The examples start with using simple ranking expressions like euclidean-distance, then rank features like closeness() and setting different distance-metrics.

Distant neighbor

First, find the point that is most distant from a point in query - deploy the Application Package:

[14]:

from vespa.package import ApplicationPackage, Field, RankProfile
from vespa.deployment import VespaDocker
from vespa.io import VespaResponse

app_package = ApplicationPackage(name="neighbors")

app_package.schema.add_fields(
    Field(name = "point", type = "tensor<float>(d[3])", indexing = ["attribute", "summary"])
)

app_package.schema.add_rank_profile(
    RankProfile(
        name = "max_distance",
        inputs = [("query(qpoint)", "tensor<float>(d[3])")],
        first_phase = "euclidean_distance(attribute(point), query(qpoint), d)"
    )
)

vespa_docker = VespaDocker()
app = vespa_docker.deploy(application_package=app_package)

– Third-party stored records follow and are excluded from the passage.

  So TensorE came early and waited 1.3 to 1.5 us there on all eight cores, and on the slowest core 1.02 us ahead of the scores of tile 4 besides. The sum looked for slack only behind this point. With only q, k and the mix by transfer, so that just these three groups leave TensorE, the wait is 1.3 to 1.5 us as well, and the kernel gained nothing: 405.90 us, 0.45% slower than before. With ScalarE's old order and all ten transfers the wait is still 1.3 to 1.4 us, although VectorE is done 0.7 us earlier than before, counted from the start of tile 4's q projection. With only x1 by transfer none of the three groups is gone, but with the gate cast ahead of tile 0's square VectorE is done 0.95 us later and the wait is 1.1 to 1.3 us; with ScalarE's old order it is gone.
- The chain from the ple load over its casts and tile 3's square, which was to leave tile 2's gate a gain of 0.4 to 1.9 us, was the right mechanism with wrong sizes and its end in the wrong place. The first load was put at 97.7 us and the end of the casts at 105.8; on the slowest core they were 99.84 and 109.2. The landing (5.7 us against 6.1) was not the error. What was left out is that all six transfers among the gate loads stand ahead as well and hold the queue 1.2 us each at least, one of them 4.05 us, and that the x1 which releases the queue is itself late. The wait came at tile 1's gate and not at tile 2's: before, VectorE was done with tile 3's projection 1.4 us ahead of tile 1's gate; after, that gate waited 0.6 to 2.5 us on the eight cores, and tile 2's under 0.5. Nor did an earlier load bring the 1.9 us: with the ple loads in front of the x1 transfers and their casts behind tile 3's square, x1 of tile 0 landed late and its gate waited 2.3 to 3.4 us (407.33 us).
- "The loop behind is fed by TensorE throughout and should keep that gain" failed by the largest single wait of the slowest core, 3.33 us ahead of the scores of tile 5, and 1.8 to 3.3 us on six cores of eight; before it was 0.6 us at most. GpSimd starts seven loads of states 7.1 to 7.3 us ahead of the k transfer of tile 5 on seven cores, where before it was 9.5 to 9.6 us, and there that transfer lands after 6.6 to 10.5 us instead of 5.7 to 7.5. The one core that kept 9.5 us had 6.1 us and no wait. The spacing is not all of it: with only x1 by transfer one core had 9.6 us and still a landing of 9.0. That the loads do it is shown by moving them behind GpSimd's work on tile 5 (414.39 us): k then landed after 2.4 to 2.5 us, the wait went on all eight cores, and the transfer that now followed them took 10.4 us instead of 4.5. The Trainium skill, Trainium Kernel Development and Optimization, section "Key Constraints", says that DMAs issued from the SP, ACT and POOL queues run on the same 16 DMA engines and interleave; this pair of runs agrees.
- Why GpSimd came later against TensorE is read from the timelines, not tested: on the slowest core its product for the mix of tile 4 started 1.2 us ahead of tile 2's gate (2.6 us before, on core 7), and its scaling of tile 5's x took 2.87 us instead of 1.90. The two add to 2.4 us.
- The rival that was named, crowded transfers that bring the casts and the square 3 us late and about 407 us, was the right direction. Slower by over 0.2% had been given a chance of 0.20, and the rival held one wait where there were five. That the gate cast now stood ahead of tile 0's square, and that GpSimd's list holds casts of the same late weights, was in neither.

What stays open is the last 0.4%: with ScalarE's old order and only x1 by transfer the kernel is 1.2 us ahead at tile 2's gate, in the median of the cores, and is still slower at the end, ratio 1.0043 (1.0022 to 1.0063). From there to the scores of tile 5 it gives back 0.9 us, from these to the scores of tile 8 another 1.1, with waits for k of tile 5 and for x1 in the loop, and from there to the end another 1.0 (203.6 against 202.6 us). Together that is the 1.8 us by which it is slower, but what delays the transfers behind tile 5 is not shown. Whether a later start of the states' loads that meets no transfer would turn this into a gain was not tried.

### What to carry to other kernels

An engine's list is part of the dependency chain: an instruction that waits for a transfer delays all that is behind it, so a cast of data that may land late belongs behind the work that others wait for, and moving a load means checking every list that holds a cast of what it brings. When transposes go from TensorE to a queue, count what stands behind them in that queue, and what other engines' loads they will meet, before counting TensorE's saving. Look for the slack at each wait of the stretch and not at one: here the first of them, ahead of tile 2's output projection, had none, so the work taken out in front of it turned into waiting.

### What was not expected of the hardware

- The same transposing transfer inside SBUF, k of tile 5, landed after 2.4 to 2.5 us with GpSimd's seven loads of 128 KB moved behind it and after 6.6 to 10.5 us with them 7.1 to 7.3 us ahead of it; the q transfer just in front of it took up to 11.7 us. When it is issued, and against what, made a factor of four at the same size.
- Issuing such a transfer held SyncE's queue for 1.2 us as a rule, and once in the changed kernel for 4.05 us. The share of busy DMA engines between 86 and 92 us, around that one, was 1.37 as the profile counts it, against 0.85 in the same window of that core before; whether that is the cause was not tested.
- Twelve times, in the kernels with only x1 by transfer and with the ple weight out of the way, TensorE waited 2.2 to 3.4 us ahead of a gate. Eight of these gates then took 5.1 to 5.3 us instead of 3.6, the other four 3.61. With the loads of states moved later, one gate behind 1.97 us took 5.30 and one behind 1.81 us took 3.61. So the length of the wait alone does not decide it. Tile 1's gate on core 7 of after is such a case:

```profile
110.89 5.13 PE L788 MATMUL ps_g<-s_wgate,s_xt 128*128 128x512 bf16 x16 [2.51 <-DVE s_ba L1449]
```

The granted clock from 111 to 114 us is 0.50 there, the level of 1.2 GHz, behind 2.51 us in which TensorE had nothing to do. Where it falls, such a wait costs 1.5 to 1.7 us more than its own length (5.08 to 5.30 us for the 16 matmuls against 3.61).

Waiting for configuration server, 0/300 seconds...
Waiting for configuration server, 5/300 seconds...
Using plain http against endpoint http://localhost:8080/ApplicationStatus
Waiting for application status, 0/300 seconds...
Using plain http against endpoint http://localhost:8080/ApplicationStatus
Waiting for application status, 5/300 seconds...
Using plain http against endpoint http://localhost:8080/ApplicationStatus
Waiting for application status, 10/300 seconds...
Using plain http against endpoint http://localhost:8080/ApplicationStatus
Waiting for application status, 15/300 seconds...
Using plain http against endpoint http://localhost:8080/ApplicationStatus
Waiting for application status, 20/300 seconds...
Using plain http against endpoint http://localhost:8080/ApplicationStatus
Waiting for application status, 25/300 seconds...
Using plain http against endpoint http://localhost:8080/ApplicationStatus
Application is up!
Finished deployment.

Feed points in 3d space using a 3-dimensional indexed tensor. Pyvespa feeds using the /document/v1/ API, refer to document format:

[15]:

def get_feed(field_name):
    return [
        {
            'id': 0,
            'fields': {
                field_name: [0.0, 1.0, 2.0]
            }
        },
        {
            'id': 1,
            'fields': {
                field_name: [1.0, 2.0, 3.0]
            }
        },
        {
            'id': 2,
            'fields': {
                field_name: [2.0, 3.0, 4.0]
            }
        }
    ]
with app.syncio(connections=1) as session:
    for u in get_feed("point"):
        response:VespaResponse = session.update_data(data_id=u["id"], schema="neighbors", fields=u["fields"], create=True)
        if not response.is_successful():
            print("Update failed for document {}".format(u["id"]) + " with status code {}".format(response.status_code) +
            " with response {}".format(response.get_json()))

Note: The feed above uses create-if-nonexistent, i.e. update a document, create it if it does not exists. Later in this notebook we will add a field and update it, so using an update to feed data makes it easier.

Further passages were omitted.